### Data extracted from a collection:
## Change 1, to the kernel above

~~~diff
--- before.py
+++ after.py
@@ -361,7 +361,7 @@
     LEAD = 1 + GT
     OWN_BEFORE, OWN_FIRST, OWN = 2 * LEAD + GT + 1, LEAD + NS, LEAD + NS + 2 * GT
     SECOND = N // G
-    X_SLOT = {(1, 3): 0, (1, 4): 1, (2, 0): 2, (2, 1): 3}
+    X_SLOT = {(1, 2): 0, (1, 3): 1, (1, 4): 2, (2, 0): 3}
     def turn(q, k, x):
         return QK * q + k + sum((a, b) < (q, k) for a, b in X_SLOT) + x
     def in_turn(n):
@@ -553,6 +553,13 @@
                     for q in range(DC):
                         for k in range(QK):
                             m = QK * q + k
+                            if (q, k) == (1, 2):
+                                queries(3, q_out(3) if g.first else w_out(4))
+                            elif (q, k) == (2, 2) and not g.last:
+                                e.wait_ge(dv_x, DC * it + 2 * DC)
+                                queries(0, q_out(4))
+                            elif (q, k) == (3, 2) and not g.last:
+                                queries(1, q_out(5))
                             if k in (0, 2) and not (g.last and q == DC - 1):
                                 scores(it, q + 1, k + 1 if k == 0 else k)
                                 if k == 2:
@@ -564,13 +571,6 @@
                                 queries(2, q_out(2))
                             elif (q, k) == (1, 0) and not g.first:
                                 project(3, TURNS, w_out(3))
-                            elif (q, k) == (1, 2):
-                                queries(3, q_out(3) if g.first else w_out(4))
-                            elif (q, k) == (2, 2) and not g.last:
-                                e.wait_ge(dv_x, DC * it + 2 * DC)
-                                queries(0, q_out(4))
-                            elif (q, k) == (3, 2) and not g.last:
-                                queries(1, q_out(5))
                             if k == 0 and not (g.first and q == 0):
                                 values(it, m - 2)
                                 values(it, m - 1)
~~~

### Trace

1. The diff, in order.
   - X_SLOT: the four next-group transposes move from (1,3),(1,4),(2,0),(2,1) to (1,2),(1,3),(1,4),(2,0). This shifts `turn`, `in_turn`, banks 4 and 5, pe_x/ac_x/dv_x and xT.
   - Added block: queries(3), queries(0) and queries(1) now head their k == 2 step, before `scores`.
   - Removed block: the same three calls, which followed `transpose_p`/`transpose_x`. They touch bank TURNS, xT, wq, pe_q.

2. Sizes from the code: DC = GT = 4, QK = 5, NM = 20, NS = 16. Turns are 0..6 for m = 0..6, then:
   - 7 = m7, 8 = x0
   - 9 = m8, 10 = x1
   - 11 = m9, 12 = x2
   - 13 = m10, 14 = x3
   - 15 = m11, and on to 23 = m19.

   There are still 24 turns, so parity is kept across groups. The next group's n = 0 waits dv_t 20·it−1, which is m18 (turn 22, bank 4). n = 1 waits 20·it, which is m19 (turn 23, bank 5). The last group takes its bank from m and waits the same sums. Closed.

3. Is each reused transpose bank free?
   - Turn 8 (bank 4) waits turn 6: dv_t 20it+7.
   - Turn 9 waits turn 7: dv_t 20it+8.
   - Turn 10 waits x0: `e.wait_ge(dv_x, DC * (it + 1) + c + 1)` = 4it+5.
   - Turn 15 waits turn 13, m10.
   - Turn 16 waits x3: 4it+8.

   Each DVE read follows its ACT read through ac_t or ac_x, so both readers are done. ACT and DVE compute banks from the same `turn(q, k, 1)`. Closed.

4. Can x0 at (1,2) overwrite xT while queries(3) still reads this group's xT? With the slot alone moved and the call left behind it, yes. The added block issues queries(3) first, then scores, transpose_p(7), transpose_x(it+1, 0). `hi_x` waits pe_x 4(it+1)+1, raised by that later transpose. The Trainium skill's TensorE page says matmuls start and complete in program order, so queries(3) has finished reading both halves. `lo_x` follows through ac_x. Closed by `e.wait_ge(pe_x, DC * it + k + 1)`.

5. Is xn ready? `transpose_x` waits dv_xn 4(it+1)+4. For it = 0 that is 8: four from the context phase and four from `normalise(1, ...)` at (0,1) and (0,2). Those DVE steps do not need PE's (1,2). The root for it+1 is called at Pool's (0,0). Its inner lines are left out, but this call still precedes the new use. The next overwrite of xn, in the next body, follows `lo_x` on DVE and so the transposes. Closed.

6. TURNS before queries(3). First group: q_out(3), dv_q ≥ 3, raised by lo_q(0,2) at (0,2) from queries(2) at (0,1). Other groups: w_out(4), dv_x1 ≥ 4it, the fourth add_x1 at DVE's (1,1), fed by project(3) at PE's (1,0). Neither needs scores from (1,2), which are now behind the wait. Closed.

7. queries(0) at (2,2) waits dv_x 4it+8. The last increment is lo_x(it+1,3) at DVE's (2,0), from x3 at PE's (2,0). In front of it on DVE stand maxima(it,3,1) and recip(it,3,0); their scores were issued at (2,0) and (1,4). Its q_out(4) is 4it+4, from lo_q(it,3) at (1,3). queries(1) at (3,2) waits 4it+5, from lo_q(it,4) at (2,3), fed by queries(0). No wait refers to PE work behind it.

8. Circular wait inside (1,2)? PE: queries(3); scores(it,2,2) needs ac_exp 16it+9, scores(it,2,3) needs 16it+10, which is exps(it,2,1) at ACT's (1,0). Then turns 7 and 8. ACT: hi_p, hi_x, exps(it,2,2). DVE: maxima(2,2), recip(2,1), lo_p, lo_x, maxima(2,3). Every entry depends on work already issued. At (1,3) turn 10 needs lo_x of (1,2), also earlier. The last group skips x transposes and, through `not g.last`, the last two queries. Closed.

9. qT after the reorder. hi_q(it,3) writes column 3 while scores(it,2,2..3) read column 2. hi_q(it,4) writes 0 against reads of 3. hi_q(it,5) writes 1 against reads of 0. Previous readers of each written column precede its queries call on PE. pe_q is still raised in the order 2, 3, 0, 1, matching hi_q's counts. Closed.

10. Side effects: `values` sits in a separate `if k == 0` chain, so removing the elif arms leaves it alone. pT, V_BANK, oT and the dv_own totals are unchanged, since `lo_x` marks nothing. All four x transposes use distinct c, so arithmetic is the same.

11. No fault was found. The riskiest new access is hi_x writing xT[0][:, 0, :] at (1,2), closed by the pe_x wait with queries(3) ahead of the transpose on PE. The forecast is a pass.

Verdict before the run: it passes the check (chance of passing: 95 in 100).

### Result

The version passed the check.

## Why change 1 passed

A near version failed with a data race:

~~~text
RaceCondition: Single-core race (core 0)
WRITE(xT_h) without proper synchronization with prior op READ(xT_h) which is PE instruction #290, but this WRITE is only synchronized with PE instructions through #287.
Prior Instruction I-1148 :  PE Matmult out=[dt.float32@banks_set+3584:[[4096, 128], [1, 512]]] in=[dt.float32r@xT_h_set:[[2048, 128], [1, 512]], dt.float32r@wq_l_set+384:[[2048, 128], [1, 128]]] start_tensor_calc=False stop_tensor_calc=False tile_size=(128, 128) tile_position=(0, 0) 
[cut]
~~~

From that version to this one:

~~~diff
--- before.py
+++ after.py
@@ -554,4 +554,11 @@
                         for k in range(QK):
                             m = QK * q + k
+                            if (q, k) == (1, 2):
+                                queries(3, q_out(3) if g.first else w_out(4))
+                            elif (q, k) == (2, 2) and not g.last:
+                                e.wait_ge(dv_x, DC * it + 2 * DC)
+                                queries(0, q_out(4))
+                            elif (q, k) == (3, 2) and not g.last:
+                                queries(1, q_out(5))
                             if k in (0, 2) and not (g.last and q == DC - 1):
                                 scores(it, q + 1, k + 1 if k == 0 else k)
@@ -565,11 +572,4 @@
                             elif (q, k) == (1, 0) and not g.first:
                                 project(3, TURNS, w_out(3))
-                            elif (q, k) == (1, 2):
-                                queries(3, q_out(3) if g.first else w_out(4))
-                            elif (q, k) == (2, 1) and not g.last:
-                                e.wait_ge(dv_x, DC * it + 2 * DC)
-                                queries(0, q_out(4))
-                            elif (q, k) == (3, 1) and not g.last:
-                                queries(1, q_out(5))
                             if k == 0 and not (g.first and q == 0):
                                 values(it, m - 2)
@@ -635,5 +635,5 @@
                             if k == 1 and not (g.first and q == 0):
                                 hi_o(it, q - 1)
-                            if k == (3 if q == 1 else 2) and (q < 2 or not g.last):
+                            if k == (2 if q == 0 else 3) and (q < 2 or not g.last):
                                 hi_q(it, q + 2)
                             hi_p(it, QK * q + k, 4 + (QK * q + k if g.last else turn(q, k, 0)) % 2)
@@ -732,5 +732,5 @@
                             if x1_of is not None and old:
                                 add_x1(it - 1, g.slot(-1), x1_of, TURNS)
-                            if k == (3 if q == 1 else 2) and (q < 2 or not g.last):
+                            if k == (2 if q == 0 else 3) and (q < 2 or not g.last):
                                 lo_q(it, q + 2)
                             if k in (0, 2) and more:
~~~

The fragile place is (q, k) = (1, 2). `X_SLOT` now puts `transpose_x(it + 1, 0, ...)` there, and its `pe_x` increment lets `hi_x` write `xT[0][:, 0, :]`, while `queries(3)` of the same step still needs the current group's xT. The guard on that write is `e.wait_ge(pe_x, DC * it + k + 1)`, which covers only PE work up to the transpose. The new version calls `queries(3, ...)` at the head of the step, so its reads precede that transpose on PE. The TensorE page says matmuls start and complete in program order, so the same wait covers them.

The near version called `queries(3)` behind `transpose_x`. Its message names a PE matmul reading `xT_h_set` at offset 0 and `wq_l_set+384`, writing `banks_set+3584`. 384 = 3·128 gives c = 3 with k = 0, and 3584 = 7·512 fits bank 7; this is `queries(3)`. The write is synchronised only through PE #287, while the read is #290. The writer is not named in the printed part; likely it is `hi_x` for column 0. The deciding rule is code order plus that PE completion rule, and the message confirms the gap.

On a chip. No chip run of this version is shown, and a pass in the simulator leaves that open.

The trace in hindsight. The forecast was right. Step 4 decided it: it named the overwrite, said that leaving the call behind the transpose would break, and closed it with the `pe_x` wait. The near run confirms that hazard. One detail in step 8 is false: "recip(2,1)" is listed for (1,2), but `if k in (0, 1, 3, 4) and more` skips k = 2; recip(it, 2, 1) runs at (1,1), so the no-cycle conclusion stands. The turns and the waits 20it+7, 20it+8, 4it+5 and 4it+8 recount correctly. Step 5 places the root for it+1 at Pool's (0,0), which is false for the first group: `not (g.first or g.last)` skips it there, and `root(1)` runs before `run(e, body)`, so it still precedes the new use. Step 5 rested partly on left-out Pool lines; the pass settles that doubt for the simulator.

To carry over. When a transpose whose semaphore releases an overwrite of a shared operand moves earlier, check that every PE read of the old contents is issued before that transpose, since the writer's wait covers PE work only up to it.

### THE TASK:
Lines above that have "writer": copy each of them.

### SOLVED EXERCISE:
The near version called `queries(3)` behind `transpose_x`. Its message names a PE matmul reading `xT_h_set` at offset 0 and `wq_l_set+384`, writing `banks_set+3584`. 384 = 3·128 gives c = 3 with k = 0, and 3584 = 7·512 fits bank 7; this is `queries(3)`. The write is synchronised only through PE #287, while the read is #290. The writer is not named in the printed part; likely it is `hi_x` for column 0. The deciding rule is code order plus that PE completion rule, and the message confirms the gap.
To carry over. When a transpose whose semaphore releases an overwrite of a shared operand moves earlier, check that every PE read of the old contents is issued before that transpose, since the writer's wait covers PE work only up to it.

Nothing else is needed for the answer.